Harriet, Jim's sister, married Richard Nestor from
Kaladhungi and Naini Tal and they had two
children, Ray and Vivian, who were also brought up
in the Corbett household. Christopher Edward,
Jim's brother, married Helen Mary Nestor (Richard
Nestor's sister).
John Quinton, Jim and sister
Maggie were very close and their mother called
them the 'Jam Sandwich'.
Mary Jane was Naini Tal's first estate agent negotiating
property for rent, selling plots and,
as time passed, she and Christopher William bought
land about the town on which they built houses.
These were sold from time to time to bring in a
little income.
The family were members of the church at Naini
Tal which was called St John-in-the-Wilderness.
The children were raised with the help of 'ayahs'
and as they grew up learned the local tongue and
two Indian dialects as well as Hindi. Jim became
familiar with the local religion and Hinduism.

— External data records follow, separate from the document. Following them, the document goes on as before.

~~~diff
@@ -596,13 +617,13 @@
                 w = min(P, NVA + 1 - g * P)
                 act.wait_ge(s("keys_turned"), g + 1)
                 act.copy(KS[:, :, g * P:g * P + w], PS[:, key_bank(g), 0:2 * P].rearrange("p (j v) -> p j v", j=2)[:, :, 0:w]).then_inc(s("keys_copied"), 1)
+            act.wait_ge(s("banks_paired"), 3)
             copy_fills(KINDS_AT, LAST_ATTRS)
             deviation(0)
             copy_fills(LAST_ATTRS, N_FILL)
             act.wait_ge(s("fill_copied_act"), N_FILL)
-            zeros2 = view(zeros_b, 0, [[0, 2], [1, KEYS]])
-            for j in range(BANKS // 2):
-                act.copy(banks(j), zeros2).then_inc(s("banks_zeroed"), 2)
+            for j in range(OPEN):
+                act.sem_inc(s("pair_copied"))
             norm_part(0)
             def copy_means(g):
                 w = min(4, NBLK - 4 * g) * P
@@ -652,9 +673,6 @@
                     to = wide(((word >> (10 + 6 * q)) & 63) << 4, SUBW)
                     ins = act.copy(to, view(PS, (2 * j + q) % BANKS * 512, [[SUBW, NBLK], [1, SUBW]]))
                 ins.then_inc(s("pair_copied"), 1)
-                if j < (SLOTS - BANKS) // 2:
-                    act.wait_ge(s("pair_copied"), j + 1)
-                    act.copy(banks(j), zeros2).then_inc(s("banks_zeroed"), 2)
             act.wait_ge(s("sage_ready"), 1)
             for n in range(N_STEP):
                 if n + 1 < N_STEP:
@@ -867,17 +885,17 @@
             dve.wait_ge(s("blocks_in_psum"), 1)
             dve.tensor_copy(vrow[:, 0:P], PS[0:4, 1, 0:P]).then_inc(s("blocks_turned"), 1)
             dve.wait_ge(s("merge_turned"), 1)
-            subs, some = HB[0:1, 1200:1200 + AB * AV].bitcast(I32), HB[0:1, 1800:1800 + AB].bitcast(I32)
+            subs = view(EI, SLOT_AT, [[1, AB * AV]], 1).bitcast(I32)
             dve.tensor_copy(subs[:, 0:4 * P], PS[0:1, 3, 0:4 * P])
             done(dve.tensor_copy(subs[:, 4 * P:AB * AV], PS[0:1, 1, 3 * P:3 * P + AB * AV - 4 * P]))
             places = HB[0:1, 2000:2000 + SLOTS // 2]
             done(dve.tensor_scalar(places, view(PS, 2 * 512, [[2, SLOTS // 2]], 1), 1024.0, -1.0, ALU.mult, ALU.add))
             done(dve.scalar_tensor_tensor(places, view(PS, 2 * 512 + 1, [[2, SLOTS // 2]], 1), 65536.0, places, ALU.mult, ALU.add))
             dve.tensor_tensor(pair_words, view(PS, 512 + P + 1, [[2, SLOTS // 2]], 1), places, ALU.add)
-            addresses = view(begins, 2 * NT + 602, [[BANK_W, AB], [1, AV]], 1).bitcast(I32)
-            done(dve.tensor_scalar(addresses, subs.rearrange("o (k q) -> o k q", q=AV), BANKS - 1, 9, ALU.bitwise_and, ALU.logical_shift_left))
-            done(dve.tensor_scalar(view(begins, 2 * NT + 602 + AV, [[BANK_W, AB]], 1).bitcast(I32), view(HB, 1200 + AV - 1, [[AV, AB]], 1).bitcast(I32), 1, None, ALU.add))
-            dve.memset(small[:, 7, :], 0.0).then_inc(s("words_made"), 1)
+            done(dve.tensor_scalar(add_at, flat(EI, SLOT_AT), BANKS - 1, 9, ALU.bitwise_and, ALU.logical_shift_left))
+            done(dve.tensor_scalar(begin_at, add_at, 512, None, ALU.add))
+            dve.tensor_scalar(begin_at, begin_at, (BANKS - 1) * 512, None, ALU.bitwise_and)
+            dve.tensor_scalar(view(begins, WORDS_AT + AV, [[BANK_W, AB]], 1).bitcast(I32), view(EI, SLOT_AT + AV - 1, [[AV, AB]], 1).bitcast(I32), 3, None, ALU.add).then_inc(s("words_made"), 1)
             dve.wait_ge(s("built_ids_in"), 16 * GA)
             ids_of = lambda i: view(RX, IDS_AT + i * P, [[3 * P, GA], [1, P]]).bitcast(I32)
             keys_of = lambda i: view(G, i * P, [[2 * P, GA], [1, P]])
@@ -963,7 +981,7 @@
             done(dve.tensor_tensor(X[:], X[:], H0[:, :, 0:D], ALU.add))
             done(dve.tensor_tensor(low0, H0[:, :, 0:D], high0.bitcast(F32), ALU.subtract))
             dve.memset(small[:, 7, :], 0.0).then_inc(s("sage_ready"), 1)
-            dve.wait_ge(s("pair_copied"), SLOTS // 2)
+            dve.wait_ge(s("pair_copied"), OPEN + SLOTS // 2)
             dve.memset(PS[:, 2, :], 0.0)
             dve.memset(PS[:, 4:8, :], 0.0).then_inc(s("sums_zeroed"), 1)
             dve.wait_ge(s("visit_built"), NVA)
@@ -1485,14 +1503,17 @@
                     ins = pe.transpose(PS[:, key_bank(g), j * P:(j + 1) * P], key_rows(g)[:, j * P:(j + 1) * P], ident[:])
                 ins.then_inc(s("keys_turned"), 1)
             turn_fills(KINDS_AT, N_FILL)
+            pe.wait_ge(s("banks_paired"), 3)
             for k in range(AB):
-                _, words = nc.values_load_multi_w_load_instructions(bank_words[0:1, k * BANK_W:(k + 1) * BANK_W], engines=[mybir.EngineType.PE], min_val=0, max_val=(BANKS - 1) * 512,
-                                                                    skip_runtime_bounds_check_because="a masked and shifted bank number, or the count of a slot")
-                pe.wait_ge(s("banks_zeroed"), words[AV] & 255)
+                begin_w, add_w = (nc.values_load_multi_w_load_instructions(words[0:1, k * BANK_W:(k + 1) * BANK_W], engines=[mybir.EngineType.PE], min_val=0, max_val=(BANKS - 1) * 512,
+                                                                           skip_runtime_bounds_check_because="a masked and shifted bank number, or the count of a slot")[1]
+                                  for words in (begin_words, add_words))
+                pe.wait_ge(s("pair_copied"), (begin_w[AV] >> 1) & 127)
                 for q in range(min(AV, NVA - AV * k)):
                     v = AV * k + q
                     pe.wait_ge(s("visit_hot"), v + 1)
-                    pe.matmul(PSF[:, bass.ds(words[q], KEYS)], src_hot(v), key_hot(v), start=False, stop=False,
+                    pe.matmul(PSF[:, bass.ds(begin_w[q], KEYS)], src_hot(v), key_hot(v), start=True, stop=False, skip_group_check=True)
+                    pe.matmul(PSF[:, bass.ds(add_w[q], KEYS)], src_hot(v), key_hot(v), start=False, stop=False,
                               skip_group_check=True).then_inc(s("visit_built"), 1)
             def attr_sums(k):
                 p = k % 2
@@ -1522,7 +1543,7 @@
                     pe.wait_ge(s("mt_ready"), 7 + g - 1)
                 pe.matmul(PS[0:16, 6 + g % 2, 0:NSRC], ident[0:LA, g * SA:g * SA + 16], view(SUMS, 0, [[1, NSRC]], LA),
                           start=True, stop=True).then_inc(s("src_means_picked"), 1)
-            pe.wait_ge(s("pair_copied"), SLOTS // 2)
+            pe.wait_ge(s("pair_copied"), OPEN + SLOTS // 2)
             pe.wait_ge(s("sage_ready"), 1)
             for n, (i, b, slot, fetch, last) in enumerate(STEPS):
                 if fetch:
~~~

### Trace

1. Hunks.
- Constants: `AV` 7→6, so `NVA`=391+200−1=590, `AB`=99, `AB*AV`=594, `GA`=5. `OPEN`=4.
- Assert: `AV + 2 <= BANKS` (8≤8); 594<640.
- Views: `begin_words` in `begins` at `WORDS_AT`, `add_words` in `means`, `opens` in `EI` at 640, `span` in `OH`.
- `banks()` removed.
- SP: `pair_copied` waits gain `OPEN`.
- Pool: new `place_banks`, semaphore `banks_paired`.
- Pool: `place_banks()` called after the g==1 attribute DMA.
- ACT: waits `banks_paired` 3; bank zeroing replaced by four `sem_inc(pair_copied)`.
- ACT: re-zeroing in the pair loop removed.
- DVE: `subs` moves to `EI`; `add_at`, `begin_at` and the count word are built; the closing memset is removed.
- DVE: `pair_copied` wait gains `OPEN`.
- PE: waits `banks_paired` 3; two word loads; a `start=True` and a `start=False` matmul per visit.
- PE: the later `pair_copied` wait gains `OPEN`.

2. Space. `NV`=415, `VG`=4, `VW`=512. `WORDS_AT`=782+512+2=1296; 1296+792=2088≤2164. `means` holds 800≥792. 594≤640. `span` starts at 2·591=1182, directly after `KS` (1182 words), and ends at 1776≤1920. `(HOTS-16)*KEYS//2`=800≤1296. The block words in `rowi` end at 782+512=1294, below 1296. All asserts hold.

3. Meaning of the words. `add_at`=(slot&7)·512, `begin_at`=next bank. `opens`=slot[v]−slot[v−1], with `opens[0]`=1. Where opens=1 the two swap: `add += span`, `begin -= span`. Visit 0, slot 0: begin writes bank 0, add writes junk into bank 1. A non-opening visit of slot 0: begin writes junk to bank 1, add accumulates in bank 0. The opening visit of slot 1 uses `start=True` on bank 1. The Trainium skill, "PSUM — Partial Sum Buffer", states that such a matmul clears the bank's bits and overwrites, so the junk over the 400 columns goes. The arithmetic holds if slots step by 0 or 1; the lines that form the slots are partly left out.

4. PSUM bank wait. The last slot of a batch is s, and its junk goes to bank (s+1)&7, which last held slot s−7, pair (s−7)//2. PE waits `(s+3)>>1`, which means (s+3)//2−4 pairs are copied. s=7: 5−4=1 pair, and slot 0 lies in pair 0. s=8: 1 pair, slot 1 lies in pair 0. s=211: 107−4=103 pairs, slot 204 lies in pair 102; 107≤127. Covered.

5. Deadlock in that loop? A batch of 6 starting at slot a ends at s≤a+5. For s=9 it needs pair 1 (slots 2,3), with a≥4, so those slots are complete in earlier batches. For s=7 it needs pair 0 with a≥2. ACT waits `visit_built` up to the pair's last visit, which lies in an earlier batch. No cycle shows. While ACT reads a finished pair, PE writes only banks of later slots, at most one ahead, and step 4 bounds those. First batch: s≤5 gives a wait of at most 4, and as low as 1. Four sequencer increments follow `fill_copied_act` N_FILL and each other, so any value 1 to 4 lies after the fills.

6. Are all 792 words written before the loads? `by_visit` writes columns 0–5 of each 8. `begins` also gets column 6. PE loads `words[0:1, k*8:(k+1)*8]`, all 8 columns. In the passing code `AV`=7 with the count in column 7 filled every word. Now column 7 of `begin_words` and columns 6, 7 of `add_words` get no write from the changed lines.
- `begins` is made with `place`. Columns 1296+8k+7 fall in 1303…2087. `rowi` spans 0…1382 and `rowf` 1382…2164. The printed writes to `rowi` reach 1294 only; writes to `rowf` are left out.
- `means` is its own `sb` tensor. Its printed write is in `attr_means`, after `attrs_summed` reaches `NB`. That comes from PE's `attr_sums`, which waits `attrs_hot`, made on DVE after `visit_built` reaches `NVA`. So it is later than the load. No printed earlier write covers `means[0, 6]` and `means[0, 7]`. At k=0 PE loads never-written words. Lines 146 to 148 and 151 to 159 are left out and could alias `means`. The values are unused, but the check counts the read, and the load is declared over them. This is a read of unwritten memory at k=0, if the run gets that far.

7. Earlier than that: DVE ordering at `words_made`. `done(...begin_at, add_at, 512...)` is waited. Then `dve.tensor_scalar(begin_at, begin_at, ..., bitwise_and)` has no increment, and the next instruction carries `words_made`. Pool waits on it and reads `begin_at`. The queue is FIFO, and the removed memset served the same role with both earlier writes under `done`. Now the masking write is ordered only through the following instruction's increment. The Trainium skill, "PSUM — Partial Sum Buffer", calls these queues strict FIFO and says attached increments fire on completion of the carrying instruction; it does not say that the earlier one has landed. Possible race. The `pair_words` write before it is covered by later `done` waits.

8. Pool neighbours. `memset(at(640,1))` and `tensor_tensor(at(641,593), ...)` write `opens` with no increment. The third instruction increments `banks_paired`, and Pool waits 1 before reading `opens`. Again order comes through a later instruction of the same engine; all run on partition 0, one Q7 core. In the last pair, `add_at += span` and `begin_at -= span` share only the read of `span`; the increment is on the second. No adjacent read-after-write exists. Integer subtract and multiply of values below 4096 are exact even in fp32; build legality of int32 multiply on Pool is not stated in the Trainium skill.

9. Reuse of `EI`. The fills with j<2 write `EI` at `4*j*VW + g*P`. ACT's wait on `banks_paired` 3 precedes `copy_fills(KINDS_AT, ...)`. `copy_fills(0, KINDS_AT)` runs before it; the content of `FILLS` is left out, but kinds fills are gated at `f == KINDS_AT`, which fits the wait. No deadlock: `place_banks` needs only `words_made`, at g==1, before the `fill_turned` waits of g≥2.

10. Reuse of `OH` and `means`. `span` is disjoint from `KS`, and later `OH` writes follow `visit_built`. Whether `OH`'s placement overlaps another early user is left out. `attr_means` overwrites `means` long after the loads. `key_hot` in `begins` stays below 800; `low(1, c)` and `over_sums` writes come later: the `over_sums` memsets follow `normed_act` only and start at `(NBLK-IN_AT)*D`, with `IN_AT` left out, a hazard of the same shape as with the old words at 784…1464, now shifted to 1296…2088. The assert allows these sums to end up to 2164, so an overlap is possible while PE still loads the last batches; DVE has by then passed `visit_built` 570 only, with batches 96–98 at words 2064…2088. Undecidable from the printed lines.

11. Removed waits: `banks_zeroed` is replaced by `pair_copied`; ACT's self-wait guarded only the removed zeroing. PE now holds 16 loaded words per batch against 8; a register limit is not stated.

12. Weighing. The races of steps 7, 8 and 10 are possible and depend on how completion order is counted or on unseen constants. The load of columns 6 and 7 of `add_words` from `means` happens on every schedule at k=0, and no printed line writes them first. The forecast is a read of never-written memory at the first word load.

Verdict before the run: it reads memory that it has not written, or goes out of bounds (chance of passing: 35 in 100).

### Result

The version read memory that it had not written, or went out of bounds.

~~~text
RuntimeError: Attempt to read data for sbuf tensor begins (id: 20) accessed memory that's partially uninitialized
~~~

Early on, his mother and Eugene Mary acted as
tutors to the children and the latest books were
always available for them to read. A considerable
amount of freedom appears to have been given to
the children and for Jim the surrounding jungle
must have proved a draw to him. Christopher
William retired from the post office at Naini Tal
in 1878 and was, by then, one of the city fathers.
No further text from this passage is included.